After the resurrection and after the disciples had seen Christ in the upper room, they go out fishing. And Jesus meets them on the beach after they've been out all night fishing and probably wondering what's going to happen next. "Is this real? What's going to happen for us? Where do we fit in with this"? And Jesus pulls Peter aside, Peter who had denied Christ three times. And three times, he asked Peter, "Peter, do you love me? Peter, do you love me? Peter, do you love me"? And three times Peter says, "Yes Lord, yes Lord. You know that I love you". Jesus says, "If you love me, feed my sheep". Why? Is it because Jesus forgot he had to leave and there were sheep that needed to be fed? And somebody needed to go and get the mail? He'd forgotten about the mail, someone needed to take the garbage out? No.

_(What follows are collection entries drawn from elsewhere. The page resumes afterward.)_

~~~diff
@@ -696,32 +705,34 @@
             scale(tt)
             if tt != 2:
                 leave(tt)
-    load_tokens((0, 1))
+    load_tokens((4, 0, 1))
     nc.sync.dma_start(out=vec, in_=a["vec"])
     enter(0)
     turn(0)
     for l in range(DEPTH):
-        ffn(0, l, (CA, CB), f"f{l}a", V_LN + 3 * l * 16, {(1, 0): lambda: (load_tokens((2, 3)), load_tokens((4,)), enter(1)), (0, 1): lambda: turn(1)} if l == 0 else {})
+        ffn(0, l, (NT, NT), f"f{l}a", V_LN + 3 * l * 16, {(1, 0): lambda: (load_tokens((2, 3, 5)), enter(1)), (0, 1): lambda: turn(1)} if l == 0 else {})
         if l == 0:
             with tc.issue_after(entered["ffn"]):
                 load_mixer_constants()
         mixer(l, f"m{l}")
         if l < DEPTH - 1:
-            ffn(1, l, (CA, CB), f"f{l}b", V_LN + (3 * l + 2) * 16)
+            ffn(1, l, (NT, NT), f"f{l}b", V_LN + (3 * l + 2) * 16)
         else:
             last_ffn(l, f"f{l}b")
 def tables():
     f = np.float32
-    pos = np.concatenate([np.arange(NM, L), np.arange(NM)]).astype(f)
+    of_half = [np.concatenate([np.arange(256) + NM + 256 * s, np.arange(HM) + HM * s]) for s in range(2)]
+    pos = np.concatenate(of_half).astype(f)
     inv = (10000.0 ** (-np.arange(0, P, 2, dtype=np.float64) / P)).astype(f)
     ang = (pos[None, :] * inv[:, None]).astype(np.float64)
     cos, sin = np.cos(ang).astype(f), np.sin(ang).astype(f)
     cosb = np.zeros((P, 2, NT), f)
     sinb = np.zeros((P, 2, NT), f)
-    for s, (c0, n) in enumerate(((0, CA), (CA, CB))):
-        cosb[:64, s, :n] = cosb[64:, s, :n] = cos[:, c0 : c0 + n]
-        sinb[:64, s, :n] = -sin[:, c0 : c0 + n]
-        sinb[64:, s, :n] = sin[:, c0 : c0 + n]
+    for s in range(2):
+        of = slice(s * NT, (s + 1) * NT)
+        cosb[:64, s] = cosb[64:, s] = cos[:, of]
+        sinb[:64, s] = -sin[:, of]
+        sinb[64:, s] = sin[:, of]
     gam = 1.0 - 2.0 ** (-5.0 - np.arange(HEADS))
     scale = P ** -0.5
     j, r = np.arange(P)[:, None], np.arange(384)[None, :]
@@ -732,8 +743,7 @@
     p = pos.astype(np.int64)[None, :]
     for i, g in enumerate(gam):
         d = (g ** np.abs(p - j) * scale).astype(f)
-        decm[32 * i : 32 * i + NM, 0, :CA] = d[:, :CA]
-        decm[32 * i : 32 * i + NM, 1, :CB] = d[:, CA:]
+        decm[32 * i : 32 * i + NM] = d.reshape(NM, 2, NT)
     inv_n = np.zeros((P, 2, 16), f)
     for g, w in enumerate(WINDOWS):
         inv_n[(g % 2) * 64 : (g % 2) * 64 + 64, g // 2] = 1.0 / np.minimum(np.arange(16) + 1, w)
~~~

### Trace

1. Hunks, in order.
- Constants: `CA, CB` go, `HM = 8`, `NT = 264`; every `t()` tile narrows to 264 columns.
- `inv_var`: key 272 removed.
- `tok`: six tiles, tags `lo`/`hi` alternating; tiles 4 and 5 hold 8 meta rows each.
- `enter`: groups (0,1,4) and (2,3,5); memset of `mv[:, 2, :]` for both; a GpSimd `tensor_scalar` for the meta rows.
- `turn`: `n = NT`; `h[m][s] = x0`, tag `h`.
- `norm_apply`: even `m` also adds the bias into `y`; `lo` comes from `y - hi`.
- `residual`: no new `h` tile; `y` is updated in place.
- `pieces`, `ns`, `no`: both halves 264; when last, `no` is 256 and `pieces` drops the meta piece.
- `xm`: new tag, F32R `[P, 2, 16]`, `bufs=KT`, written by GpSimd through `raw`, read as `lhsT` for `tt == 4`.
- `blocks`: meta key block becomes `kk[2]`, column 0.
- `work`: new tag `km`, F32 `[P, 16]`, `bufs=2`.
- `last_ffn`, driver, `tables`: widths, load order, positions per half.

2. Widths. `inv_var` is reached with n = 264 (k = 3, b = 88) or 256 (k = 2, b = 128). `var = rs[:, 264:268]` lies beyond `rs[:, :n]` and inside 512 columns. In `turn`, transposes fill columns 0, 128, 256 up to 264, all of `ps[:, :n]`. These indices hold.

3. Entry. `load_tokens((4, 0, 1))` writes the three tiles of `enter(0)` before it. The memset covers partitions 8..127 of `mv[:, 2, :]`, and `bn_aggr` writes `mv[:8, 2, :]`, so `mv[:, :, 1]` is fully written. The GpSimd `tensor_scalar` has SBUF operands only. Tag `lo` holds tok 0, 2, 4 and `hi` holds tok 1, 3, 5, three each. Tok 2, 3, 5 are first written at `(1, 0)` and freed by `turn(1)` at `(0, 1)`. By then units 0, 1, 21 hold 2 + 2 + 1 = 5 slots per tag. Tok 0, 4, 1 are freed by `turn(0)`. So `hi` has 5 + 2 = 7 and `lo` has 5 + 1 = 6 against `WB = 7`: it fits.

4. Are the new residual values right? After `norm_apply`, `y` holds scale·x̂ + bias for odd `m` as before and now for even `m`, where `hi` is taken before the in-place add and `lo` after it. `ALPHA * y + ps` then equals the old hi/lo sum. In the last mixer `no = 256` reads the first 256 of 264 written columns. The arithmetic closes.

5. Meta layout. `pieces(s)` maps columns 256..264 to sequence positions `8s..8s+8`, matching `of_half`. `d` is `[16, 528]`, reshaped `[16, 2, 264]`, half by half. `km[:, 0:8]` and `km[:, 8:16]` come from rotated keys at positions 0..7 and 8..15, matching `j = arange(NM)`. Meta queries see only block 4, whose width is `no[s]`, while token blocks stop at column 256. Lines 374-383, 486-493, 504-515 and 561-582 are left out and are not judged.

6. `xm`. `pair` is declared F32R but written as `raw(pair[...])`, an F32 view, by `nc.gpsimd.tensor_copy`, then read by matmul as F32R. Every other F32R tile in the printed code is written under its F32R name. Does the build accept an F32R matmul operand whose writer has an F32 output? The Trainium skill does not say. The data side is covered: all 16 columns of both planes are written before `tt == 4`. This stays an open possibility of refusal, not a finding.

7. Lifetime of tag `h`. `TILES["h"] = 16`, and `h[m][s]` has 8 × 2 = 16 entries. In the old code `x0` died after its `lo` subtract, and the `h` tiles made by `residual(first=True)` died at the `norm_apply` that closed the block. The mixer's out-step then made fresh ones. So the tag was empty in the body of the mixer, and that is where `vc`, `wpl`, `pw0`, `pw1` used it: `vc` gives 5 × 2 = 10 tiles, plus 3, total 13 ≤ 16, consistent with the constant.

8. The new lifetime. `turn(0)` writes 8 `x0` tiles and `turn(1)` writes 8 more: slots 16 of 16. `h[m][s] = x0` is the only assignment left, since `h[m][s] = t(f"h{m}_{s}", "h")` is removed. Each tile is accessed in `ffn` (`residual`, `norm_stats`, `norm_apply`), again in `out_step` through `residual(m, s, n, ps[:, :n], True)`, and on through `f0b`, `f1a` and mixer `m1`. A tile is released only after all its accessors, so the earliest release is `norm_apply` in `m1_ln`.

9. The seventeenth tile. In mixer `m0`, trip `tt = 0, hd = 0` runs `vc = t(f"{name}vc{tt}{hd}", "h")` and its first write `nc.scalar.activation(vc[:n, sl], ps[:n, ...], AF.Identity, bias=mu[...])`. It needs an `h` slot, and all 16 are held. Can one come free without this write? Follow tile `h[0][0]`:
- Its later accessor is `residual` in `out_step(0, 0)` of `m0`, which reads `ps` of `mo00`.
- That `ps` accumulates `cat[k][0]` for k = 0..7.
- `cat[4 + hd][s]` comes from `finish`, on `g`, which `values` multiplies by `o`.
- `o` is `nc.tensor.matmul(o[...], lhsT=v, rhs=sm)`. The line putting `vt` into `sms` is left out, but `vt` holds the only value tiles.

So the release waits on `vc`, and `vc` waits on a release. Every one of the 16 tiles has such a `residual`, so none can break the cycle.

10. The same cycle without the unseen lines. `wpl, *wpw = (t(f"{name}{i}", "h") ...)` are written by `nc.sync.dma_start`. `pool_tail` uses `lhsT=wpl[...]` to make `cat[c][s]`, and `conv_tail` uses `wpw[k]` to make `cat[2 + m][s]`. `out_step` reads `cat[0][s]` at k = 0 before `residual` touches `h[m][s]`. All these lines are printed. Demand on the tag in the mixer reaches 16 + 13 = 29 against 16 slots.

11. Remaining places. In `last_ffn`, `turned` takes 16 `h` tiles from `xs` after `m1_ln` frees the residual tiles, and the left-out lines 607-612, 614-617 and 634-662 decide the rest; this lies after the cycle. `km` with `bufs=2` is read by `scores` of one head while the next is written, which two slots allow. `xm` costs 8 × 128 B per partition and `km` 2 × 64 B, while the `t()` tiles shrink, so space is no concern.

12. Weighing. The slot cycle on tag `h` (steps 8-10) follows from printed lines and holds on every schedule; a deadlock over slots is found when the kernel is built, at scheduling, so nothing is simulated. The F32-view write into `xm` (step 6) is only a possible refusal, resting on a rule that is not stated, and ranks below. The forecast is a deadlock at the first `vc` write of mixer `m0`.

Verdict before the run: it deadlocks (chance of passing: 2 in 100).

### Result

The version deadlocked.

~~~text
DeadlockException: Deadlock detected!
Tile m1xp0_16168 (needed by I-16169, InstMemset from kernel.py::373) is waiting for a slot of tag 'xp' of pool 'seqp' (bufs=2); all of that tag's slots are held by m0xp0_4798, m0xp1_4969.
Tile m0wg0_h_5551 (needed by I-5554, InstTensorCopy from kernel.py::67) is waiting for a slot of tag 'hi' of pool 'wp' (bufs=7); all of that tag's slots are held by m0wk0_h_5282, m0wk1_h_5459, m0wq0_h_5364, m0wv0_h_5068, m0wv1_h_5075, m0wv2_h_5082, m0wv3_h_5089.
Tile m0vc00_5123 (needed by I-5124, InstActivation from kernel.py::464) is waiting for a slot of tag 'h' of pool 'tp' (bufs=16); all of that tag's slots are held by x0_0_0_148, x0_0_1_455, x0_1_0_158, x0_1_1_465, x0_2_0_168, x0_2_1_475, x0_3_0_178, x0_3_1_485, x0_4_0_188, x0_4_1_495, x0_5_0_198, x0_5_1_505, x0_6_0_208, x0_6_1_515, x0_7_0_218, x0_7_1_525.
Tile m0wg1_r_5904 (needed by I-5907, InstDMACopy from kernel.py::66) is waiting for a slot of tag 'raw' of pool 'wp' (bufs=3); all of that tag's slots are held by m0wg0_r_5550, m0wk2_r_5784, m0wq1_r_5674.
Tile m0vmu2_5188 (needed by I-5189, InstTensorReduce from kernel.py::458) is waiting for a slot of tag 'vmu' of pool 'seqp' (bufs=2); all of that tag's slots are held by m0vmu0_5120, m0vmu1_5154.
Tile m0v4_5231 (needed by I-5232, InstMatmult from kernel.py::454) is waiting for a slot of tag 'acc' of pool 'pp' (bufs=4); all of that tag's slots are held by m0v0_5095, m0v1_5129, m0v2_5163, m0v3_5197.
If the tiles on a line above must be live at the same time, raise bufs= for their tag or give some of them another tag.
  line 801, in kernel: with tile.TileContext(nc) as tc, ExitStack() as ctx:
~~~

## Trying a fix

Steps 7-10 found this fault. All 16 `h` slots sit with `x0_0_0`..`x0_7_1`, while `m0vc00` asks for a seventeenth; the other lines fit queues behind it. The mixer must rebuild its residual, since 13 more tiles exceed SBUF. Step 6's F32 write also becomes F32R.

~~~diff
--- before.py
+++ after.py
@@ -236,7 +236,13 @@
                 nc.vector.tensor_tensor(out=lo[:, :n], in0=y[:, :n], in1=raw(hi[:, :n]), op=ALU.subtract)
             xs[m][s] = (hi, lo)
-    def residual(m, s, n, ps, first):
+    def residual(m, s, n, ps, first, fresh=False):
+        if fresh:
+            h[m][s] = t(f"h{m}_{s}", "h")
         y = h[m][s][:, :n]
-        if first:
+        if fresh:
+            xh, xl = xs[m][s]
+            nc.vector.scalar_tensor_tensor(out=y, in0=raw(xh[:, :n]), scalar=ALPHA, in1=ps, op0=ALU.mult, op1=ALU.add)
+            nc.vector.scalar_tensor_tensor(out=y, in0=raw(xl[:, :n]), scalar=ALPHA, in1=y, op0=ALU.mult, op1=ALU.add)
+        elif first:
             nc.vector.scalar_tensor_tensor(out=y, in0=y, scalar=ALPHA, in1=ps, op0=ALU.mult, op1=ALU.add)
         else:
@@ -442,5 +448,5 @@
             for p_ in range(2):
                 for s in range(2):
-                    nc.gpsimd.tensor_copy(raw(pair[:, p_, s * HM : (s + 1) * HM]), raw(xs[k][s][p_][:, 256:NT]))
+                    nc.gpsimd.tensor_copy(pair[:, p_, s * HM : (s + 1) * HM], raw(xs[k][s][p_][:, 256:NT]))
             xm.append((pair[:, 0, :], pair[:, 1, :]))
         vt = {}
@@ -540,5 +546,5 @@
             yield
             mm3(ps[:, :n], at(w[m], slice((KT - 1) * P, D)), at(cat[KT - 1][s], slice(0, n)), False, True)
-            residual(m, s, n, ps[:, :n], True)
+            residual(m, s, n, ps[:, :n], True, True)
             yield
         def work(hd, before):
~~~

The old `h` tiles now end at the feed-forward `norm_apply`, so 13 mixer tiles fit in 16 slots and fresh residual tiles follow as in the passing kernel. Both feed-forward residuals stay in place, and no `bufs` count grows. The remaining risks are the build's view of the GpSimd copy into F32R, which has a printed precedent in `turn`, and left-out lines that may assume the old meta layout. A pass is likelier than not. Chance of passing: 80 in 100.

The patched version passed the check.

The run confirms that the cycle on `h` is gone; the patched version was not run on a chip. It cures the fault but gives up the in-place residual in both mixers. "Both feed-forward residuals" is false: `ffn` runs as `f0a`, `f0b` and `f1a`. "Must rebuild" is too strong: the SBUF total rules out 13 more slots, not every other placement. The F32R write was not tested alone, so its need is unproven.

See, Jesus's sheep are his people. He's showing Peter, "Peter, if you love me, then love my people. A new commandment I give you, love one another as I have loved you". It's new because Christ's love was different than any other person who had come before him. It gave more, it accomplished more. And if our identity is in him, then we can love with that love. Not from ourselves trying to gin this love up out of our own flesh, but it's a love because we know he first loved us, and we know the grace that he's given us, and we know the forgiveness that he's offered to us.

And so, we're not like Jonah, who hardens his heart and doesn't want the good news to go to the people. But we're like the Samaritan woman, who's forced to go out in the heat of the day and draw her water. And when Jesus tells her, "I can offer you living water. I am the Messiah that's come," she goes right back to the people who have cast her out of society and brings them the good news. Out of his love, not out of her love. Let no one seek his own good, but the good of his neighbor. Whatever you do, do all for the glory of God, for that is what you were created for. Glorify God and enjoy him forever.